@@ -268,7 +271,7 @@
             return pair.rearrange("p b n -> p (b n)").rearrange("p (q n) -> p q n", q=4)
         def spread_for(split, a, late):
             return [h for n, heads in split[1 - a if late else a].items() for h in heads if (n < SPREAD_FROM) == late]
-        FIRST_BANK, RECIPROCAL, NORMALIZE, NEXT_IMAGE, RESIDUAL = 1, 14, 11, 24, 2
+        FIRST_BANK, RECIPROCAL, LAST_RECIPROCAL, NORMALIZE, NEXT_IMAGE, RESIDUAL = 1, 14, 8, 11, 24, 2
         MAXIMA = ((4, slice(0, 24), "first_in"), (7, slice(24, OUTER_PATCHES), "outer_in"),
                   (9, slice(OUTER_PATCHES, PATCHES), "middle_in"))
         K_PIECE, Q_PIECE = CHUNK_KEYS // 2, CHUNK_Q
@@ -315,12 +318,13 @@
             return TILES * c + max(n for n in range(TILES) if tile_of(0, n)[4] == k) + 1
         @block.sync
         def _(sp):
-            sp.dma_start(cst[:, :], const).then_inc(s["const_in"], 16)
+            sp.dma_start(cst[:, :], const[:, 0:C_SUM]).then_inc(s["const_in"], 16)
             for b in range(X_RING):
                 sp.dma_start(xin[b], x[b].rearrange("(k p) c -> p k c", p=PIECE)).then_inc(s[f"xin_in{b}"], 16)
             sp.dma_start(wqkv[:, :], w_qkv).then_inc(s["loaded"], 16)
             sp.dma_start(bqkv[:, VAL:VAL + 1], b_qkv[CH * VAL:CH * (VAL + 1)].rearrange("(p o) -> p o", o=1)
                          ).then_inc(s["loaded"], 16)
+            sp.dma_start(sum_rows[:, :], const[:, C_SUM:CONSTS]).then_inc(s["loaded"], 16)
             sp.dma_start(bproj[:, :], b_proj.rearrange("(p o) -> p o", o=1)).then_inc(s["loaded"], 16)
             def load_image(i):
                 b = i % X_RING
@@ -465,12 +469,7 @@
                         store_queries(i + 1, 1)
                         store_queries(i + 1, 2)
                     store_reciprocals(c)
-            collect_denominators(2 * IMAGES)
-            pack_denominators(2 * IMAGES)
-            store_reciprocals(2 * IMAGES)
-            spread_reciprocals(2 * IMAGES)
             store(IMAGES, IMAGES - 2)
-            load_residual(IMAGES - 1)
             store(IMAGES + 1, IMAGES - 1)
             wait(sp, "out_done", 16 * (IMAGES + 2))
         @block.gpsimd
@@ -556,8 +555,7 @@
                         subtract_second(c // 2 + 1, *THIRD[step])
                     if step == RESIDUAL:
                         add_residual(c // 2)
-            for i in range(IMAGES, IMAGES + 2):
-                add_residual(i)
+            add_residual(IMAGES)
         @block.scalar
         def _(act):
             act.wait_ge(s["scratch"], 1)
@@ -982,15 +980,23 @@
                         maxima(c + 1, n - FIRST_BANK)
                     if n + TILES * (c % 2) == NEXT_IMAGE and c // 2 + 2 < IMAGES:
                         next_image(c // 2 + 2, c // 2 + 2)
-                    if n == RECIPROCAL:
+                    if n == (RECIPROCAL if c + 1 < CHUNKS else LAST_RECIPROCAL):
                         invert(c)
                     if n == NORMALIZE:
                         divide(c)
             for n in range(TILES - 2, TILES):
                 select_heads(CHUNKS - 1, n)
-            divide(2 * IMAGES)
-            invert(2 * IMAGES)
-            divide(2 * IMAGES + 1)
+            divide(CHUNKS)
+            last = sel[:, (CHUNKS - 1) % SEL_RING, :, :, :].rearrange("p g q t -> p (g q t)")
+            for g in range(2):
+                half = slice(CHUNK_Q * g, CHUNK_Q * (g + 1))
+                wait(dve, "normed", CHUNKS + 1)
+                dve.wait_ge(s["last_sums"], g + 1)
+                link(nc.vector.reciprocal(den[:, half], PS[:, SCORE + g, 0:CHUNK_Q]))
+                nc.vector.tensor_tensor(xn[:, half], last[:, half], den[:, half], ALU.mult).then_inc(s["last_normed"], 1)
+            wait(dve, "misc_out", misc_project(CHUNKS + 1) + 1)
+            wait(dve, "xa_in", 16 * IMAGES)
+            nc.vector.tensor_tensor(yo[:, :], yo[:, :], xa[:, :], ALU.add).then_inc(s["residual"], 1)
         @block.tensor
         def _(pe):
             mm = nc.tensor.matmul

- _Assignment_:
Set down the records again in full. Match them exactly.

- _Response_:
@@ -268,7 +271,7 @@
             return pair.rearrange("p b n -> p (b n)").rearrange("p (q n) -> p q n", q=4)
         def spread_for(split, a, late):
             return [h for n, heads in split[1 - a if late else a].items() for h in heads if (n < SPREAD_FROM) == late]
-        FIRST_BANK, RECIPROCAL, NORMALIZE, NEXT_IMAGE, RESIDUAL = 1, 14, 11, 24, 2
+        FIRST_BANK, RECIPROCAL, LAST_RECIPROCAL, NORMALIZE, NEXT_IMAGE, RESIDUAL = 1, 14, 8, 11, 24, 2
         MAXIMA = ((4, slice(0, 24), "first_in"), (7, slice(24, OUTER_PATCHES), "outer_in"),
                   (9, slice(OUTER_PATCHES, PATCHES), "middle_in"))
         K_PIECE, Q_PIECE = CHUNK_KEYS // 2, CHUNK_Q
@@ -315,12 +318,13 @@
             return TILES * c + max(n for n in range(TILES) if tile_of(0, n)[4] == k) + 1
         @block.sync
         def _(sp):
-            sp.dma_start(cst[:, :], const).then_inc(s["const_in"], 16)
+            sp.dma_start(cst[:, :], const[:, 0:C_SUM]).then_inc(s["const_in"], 16)
             for b in range(X_RING):
                 sp.dma_start(xin[b], x[b].rearrange("(k p) c -> p k c", p=PIECE)).then_inc(s[f"xin_in{b}"], 16)
             sp.dma_start(wqkv[:, :], w_qkv).then_inc(s["loaded"], 16)
             sp.dma_start(bqkv[:, VAL:VAL + 1], b_qkv[CH * VAL:CH * (VAL + 1)].rearrange("(p o) -> p o", o=1)
                          ).then_inc(s["loaded"], 16)
+            sp.dma_start(sum_rows[:, :], const[:, C_SUM:CONSTS]).then_inc(s["loaded"], 16)
             sp.dma_start(bproj[:, :], b_proj.rearrange("(p o) -> p o", o=1)).then_inc(s["loaded"], 16)
             def load_image(i):
                 b = i % X_RING
@@ -465,12 +469,7 @@
                         store_queries(i + 1, 1)
                         store_queries(i + 1, 2)
                     store_reciprocals(c)
-            collect_denominators(2 * IMAGES)
-            pack_denominators(2 * IMAGES)
-            store_reciprocals(2 * IMAGES)
-            spread_reciprocals(2 * IMAGES)
             store(IMAGES, IMAGES - 2)
-            load_residual(IMAGES - 1)
             store(IMAGES + 1, IMAGES - 1)
             wait(sp, "out_done", 16 * (IMAGES + 2))
         @block.gpsimd
@@ -556,8 +555,7 @@
                         subtract_second(c // 2 + 1, *THIRD[step])
                     if step == RESIDUAL:
                         add_residual(c // 2)
-            for i in range(IMAGES, IMAGES + 2):
-                add_residual(i)
+            add_residual(IMAGES)
         @block.scalar
         def _(act):
             act.wait_ge(s["scratch"], 1)
@@ -982,15 +980,23 @@
                         maxima(c + 1, n - FIRST_BANK)
                     if n + TILES * (c % 2) == NEXT_IMAGE and c // 2 + 2 < IMAGES:
                         next_image(c // 2 + 2, c // 2 + 2)
-                    if n == RECIPROCAL:
+                    if n == (RECIPROCAL if c + 1 < CHUNKS else LAST_RECIPROCAL):
                         invert(c)
                     if n == NORMALIZE:
                         divide(c)
             for n in range(TILES - 2, TILES):
                 select_heads(CHUNKS - 1, n)
-            divide(2 * IMAGES)
-            invert(2 * IMAGES)
-            divide(2 * IMAGES + 1)
+            divide(CHUNKS)
+            last = sel[:, (CHUNKS - 1) % SEL_RING, :, :, :].rearrange("p g q t -> p (g q t)")
+            for g in range(2):
+                half = slice(CHUNK_Q * g, CHUNK_Q * (g + 1))
+                wait(dve, "normed", CHUNKS + 1)
+                dve.wait_ge(s["last_sums"], g + 1)
+                link(nc.vector.reciprocal(den[:, half], PS[:, SCORE + g, 0:CHUNK_Q]))
+                nc.vector.tensor_tensor(xn[:, half], last[:, half], den[:, half], ALU.mult).then_inc(s["last_normed"], 1)
+            wait(dve, "misc_out", misc_project(CHUNKS + 1) + 1)
+            wait(dve, "xa_in", 16 * IMAGES)
+            nc.vector.tensor_tensor(yo[:, :], yo[:, :], xa[:, :], ALU.add).then_inc(s["residual"], 1)
         @block.tensor
         def _(pe):
             mm = nc.tensor.matmul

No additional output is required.